Eventually you may deem it necessary to produce a regular flow of information including a set of accounts each month which will keep you fully informed and enable you to forecast what will happen with more accuracy. You will be able to change direction with confidence if you think fit. You will be judging your business for yourself.

Armed with this information how much easier it will be to convince others that you know what you are talking about. You can visit your bank manager with your head held high knowing you can satisfy him or her with your answers. You are now in control of most events.

Case study: Dean wonders about his cash position

Although Dean has made good progress with his advertising campaign as many enquiries have come in, he is still a little worried about his cash position. The expense of the campaign is draining his resources as the orders generated are not for immediate delivery. He therefore feels he must limit the amount he is taking out of the company as salary. This will bolster the bank balance and he can always make up the amount later when business picks up.

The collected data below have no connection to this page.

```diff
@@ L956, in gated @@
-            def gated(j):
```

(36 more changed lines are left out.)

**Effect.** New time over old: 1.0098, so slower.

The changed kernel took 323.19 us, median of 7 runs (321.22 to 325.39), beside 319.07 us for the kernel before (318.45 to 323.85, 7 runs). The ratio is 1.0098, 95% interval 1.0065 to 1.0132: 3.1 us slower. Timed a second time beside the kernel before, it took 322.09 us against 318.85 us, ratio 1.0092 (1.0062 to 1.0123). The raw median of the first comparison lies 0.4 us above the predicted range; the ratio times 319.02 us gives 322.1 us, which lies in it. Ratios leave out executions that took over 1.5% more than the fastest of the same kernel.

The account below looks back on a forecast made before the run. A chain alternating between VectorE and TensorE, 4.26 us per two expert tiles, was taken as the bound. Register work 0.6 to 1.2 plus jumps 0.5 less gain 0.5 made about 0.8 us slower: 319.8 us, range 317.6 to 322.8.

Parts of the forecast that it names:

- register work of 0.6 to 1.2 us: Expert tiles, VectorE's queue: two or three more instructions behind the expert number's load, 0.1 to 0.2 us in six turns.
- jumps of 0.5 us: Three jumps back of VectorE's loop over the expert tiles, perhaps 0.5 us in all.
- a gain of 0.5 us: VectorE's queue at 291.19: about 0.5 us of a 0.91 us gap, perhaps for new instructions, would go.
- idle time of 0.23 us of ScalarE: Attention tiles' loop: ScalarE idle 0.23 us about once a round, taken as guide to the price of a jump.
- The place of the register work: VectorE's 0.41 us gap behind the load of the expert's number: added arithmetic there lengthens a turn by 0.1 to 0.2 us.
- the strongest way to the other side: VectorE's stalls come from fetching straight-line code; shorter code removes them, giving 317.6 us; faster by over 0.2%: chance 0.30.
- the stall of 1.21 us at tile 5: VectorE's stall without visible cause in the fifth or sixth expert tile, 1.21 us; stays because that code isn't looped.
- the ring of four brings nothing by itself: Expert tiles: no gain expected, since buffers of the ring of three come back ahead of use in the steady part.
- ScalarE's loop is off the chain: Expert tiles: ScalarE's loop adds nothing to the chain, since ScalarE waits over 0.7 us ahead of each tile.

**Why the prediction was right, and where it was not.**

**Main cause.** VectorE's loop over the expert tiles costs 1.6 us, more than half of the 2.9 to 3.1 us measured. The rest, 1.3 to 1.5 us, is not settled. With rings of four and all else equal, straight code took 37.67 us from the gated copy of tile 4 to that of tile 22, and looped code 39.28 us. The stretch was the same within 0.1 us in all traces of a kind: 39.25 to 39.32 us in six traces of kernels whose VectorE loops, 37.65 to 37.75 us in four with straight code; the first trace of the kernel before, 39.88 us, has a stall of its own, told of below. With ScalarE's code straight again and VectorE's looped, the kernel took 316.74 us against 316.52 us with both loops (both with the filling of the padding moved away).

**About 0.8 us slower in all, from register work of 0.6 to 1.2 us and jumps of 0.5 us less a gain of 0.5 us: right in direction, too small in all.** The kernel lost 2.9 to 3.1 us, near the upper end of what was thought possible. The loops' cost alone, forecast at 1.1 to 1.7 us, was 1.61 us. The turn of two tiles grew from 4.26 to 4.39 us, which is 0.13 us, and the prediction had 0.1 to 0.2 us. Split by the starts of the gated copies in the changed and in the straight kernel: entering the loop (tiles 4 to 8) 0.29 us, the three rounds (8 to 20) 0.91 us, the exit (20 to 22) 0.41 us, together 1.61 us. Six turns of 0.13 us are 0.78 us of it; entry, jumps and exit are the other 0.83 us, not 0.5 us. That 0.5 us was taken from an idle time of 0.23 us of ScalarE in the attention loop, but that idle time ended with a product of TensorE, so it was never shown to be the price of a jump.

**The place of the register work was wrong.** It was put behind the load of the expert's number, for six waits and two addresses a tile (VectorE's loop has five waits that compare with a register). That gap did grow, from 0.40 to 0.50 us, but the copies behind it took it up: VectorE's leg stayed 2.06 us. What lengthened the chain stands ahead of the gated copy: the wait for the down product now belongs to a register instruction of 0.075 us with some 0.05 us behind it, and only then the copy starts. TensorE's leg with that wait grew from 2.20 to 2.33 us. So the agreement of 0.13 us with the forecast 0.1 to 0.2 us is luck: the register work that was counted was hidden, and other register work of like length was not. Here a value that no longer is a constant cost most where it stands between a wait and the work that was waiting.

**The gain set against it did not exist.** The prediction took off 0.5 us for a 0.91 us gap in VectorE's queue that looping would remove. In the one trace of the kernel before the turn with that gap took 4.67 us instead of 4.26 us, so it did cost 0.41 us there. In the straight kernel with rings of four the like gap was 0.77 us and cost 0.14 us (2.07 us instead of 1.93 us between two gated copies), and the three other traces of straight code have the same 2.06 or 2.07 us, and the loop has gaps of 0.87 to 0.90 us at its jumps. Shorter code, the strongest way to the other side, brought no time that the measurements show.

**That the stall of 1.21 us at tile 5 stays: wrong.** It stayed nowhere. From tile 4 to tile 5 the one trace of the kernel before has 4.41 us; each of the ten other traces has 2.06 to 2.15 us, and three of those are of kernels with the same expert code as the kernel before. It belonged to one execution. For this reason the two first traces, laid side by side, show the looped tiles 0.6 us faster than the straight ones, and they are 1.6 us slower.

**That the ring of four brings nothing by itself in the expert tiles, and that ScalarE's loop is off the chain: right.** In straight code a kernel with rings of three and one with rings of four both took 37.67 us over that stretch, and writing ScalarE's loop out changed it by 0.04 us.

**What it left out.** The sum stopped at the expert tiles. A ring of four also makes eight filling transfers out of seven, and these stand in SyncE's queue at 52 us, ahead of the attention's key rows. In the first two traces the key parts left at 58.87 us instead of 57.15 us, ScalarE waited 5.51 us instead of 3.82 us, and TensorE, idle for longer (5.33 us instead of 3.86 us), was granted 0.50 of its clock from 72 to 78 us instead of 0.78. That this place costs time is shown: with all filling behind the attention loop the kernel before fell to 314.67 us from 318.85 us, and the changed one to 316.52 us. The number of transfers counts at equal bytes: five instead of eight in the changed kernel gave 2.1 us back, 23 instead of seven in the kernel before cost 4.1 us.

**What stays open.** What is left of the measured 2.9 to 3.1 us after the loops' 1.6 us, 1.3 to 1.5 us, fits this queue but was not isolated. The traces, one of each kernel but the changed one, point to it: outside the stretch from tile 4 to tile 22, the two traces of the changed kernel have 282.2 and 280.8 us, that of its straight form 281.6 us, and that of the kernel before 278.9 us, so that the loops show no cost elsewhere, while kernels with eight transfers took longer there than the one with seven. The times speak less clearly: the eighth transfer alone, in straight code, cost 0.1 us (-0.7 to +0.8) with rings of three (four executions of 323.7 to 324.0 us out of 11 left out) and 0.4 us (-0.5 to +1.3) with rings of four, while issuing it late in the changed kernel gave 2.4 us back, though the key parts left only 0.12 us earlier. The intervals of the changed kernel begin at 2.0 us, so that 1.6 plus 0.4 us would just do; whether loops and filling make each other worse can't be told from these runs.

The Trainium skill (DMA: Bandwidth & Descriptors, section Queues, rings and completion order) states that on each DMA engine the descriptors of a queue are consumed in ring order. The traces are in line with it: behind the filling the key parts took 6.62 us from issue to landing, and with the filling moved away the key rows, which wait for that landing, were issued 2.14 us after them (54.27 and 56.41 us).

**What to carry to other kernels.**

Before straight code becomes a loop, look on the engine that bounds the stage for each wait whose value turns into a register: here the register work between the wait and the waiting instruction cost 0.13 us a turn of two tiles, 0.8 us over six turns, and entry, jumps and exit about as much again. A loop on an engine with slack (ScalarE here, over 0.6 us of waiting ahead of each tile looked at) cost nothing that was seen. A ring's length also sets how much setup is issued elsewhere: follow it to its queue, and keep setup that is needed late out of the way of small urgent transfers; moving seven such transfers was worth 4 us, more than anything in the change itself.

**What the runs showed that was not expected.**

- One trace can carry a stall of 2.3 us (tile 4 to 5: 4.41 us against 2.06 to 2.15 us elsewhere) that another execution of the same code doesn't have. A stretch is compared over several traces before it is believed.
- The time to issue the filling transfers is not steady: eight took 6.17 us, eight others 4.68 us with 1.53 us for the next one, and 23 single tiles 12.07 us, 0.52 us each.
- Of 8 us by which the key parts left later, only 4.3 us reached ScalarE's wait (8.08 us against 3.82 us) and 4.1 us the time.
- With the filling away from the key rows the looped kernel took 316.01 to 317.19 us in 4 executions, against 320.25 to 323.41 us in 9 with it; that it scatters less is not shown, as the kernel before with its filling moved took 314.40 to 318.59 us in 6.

ACTION POINTS AND REMINDERS

  • 1.Remember to keep your office organised and tidy.
  • 2.Establish the records you will keep.
  • 3.Records of sales and purchases should be kept if both are on credit.
  • 4.Initially keep only essential records and do not waste time on unnecessary information.
  • 5.Regularly check on your cash position.
  • 6.Will your company need an auditor?
  • 7.If not who will prepare your accounts?
  • 8.Have you got sufficient information to judge your business success?
  • 9.Check to see if your company making a loss on any of its activities.